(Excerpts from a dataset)
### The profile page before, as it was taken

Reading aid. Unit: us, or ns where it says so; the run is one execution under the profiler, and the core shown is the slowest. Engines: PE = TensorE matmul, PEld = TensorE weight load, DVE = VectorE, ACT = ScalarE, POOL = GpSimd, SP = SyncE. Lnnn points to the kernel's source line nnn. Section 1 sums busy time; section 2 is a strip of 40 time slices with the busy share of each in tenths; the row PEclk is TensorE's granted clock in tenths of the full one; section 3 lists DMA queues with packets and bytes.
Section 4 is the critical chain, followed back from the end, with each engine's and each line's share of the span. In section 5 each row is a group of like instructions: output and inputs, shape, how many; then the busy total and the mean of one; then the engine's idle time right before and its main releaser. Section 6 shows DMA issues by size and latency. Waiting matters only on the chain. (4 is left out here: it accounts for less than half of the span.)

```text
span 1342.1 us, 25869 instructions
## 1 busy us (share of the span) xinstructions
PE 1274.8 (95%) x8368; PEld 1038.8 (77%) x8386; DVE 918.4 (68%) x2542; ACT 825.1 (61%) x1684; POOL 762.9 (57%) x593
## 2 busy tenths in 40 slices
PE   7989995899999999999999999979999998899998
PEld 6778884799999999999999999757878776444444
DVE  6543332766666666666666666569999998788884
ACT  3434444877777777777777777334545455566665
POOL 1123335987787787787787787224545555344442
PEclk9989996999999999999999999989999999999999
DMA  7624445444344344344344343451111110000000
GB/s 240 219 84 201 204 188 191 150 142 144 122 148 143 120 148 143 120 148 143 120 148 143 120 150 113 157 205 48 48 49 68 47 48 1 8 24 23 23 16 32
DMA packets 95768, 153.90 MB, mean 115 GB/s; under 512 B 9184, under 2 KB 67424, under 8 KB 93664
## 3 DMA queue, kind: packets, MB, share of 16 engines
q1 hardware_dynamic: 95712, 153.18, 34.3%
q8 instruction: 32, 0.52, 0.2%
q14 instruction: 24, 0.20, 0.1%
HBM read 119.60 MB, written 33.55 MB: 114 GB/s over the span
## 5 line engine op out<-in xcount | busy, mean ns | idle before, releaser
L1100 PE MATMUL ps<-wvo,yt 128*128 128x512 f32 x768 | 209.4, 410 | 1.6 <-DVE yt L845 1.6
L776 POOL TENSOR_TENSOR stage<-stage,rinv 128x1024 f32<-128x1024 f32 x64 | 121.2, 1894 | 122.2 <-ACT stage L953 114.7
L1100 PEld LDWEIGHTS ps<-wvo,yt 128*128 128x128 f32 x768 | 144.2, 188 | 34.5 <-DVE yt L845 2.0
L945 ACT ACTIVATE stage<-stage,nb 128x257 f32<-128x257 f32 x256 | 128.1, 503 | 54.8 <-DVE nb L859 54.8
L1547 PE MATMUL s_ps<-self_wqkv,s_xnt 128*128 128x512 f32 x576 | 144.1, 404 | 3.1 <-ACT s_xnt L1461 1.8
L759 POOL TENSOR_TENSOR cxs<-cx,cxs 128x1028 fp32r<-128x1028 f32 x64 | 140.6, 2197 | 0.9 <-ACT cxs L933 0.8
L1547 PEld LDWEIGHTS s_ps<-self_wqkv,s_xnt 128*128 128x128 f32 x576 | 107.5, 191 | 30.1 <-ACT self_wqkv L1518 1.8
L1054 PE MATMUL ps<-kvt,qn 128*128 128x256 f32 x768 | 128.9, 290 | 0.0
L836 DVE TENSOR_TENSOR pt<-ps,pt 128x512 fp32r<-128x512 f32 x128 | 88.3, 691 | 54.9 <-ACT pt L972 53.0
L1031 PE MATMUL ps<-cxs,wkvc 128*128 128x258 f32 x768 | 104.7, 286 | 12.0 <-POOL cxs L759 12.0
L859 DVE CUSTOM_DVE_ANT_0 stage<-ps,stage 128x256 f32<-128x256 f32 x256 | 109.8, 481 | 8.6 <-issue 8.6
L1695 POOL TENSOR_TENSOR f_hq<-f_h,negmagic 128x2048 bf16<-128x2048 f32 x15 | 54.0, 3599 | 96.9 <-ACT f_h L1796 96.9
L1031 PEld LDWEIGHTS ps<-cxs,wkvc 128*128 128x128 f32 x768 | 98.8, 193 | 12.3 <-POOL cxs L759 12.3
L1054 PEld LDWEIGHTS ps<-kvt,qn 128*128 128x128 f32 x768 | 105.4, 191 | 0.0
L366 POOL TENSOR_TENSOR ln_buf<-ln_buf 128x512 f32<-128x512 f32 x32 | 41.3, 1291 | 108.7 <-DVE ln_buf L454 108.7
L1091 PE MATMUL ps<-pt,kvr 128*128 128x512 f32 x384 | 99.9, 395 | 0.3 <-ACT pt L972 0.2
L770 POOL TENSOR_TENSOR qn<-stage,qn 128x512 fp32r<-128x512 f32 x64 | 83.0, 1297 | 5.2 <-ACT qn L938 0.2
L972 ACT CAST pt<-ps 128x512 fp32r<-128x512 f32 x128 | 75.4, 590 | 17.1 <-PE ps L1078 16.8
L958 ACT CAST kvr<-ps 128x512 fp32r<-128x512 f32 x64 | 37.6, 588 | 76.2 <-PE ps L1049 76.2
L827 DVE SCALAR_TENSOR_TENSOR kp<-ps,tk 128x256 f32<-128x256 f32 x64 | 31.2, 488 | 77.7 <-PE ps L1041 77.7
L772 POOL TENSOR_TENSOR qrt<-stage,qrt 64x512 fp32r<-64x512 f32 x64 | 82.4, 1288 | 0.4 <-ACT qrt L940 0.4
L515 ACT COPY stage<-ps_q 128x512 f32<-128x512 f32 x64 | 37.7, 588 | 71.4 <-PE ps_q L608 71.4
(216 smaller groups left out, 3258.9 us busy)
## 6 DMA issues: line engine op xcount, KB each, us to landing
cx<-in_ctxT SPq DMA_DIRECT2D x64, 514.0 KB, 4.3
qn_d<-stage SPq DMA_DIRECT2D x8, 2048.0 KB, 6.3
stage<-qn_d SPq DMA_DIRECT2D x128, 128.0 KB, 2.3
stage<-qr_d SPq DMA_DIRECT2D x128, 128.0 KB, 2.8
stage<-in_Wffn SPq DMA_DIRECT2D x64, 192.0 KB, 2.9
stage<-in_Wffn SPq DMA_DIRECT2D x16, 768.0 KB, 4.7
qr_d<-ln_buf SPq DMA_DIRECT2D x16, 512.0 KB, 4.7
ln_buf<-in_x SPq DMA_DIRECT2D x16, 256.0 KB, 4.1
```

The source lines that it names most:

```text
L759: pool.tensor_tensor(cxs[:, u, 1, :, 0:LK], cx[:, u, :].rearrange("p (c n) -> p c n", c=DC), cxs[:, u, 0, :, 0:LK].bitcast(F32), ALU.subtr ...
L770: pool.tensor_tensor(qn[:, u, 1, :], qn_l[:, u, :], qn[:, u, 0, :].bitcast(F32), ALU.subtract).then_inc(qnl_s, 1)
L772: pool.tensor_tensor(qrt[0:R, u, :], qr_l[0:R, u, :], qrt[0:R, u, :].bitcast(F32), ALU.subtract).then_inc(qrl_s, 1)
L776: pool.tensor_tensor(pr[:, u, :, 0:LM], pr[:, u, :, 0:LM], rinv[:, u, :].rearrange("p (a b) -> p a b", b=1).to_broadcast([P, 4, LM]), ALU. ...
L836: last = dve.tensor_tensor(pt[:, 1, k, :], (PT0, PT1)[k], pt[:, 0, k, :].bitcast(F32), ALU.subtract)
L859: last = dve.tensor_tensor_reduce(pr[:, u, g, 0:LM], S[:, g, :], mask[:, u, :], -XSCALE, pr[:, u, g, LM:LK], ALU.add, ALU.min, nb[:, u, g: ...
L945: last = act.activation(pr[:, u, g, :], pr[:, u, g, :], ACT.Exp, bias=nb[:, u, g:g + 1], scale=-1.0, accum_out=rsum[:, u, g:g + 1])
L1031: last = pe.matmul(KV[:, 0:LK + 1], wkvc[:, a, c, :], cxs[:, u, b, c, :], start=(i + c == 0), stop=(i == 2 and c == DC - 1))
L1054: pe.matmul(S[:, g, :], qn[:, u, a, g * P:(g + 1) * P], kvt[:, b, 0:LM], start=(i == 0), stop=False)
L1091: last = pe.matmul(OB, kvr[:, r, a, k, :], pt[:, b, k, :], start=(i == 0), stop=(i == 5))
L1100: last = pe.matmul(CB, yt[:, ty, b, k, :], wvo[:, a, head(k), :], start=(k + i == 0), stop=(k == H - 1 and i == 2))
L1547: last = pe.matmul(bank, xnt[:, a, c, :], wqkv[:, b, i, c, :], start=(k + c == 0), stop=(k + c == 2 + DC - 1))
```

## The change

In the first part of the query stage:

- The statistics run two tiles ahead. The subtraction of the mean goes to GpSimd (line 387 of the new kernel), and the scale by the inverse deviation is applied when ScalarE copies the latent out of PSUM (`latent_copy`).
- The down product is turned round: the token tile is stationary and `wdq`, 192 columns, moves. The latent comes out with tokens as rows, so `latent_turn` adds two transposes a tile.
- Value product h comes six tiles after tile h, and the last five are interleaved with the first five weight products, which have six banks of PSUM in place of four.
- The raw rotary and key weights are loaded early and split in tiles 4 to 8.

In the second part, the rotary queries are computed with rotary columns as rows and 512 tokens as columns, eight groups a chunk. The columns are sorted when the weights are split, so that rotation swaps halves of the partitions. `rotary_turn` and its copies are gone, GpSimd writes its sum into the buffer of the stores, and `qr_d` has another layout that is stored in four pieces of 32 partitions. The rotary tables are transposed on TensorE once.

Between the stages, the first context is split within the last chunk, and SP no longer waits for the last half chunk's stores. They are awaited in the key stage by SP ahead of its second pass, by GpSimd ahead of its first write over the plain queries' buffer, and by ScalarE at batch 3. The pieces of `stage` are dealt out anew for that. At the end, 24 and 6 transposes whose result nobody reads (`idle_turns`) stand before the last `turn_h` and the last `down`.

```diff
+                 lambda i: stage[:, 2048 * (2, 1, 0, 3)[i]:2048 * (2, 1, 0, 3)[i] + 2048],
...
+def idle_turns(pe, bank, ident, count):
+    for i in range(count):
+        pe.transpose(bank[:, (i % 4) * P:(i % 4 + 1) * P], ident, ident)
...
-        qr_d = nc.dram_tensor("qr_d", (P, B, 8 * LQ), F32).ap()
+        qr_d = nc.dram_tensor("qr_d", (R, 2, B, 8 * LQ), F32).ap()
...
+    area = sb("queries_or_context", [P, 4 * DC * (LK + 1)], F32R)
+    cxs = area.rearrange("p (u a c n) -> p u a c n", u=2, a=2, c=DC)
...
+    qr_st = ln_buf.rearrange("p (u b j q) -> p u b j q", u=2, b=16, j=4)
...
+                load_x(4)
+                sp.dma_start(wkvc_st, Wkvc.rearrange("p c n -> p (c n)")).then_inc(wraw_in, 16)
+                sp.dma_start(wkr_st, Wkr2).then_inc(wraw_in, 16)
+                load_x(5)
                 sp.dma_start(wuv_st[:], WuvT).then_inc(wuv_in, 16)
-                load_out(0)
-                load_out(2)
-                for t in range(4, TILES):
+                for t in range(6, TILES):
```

* What to work on *
In the records above, how many lines include the string "issues"? Answer with only the number.

* Task answer *
2